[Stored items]
☆ ☆ ☆ ☆ ☆

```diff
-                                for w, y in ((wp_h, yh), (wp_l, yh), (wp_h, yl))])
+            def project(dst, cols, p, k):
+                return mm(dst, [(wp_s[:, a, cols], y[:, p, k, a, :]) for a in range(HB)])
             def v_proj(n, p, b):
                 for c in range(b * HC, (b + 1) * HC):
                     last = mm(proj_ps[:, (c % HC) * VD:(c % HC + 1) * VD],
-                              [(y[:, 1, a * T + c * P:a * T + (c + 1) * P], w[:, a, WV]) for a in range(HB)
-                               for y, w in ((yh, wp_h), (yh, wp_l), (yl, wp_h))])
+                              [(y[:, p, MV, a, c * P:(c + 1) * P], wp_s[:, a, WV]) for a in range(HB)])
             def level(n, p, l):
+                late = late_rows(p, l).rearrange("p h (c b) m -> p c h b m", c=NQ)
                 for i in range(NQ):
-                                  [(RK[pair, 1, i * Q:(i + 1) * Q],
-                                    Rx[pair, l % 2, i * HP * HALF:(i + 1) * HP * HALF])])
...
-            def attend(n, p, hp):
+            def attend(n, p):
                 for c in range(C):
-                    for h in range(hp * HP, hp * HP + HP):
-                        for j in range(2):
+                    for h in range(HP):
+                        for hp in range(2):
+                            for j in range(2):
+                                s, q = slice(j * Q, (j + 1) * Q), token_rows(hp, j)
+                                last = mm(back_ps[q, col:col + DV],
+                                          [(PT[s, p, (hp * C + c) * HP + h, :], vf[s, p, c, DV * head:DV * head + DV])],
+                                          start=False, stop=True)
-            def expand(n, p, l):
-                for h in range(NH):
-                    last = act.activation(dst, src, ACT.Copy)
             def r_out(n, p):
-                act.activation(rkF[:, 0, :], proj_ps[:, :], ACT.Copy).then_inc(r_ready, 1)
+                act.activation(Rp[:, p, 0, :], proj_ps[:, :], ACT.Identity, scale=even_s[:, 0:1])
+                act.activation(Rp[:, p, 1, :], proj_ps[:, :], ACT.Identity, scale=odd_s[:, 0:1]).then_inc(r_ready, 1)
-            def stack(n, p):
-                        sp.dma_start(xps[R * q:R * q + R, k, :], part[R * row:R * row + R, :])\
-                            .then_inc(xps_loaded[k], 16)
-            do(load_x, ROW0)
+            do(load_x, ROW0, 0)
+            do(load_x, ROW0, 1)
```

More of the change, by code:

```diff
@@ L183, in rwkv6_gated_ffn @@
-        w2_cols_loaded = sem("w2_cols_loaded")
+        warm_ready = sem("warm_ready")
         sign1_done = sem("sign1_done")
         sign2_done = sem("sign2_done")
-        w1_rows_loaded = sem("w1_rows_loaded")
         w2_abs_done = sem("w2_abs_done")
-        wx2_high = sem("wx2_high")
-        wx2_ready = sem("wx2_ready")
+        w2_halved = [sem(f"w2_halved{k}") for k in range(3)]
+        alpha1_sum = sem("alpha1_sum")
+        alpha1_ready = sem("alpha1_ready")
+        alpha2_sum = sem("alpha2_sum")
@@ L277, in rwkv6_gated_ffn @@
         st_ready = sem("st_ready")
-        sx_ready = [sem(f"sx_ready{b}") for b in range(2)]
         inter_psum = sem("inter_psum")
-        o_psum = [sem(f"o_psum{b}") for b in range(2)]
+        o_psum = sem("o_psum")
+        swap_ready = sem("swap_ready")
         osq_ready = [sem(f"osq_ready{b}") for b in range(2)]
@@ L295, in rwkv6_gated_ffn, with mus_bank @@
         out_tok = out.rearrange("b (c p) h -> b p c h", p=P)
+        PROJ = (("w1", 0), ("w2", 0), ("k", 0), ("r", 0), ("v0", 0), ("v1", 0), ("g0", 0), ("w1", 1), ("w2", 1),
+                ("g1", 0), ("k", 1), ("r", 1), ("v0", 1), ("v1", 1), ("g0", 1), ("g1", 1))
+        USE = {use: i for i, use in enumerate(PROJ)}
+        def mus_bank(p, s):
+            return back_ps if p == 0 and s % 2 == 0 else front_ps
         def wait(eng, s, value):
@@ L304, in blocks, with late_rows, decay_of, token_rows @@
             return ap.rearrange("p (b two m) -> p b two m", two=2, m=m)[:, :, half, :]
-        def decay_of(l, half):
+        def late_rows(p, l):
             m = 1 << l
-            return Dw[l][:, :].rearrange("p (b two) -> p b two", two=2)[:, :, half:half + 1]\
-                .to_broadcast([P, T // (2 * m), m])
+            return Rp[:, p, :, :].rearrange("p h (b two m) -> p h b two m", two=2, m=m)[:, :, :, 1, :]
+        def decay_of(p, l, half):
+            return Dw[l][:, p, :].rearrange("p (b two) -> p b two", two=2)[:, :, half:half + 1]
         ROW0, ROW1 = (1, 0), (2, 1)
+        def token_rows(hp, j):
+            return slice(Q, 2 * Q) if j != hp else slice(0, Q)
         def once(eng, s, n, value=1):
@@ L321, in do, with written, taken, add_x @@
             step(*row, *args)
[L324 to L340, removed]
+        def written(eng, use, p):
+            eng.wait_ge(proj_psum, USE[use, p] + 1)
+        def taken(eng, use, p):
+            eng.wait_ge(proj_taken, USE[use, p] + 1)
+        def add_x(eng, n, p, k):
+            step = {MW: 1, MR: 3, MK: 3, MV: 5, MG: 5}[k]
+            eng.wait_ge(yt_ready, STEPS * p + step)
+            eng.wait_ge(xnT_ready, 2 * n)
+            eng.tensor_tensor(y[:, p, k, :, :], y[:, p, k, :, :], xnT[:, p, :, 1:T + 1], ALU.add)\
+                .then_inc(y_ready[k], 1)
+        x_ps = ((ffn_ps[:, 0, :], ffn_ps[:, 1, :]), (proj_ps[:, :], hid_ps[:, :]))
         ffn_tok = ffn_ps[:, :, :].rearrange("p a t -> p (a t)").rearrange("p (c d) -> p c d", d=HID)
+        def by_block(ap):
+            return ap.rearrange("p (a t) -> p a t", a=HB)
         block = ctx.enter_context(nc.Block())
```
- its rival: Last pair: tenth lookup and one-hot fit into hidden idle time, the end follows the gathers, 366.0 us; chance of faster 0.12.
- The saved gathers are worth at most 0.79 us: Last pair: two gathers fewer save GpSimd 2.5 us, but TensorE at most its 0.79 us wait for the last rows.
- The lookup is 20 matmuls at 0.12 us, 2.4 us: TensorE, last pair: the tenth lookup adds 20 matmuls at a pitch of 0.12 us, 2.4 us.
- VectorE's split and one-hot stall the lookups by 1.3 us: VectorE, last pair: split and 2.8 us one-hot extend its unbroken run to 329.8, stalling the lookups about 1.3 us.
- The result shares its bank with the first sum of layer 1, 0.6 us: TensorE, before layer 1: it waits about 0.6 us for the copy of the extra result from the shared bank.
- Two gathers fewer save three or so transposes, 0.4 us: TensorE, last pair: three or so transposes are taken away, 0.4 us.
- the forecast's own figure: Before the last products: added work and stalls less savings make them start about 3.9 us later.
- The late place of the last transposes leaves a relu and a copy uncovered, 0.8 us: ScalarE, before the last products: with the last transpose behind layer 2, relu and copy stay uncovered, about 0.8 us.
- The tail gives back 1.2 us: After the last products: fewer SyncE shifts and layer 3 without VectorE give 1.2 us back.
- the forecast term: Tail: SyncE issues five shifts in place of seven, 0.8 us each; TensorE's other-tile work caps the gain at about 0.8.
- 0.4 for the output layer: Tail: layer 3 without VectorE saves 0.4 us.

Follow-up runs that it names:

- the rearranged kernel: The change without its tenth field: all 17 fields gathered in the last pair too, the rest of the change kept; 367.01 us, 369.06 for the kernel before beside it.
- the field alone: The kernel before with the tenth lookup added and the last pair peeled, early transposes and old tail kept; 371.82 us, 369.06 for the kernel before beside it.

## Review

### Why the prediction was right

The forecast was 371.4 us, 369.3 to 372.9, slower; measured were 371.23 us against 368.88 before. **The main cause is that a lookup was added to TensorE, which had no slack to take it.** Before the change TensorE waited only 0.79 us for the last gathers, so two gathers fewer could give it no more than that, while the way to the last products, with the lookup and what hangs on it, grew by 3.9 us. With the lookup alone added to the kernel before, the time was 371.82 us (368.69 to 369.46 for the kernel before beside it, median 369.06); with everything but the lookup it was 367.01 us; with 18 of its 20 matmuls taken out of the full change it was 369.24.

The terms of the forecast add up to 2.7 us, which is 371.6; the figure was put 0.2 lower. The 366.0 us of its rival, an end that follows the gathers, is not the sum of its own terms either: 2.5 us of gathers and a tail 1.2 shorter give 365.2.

☆ ☆ ☆ ☆ ☆

Return all lines in the data that include the word "step".

             step(*row, *args)
+            step = {MW: 1, MR: 3, MK: 3, MV: 5, MG: 5}[k]
+            eng.wait_ge(yt_ready, STEPS * p + step)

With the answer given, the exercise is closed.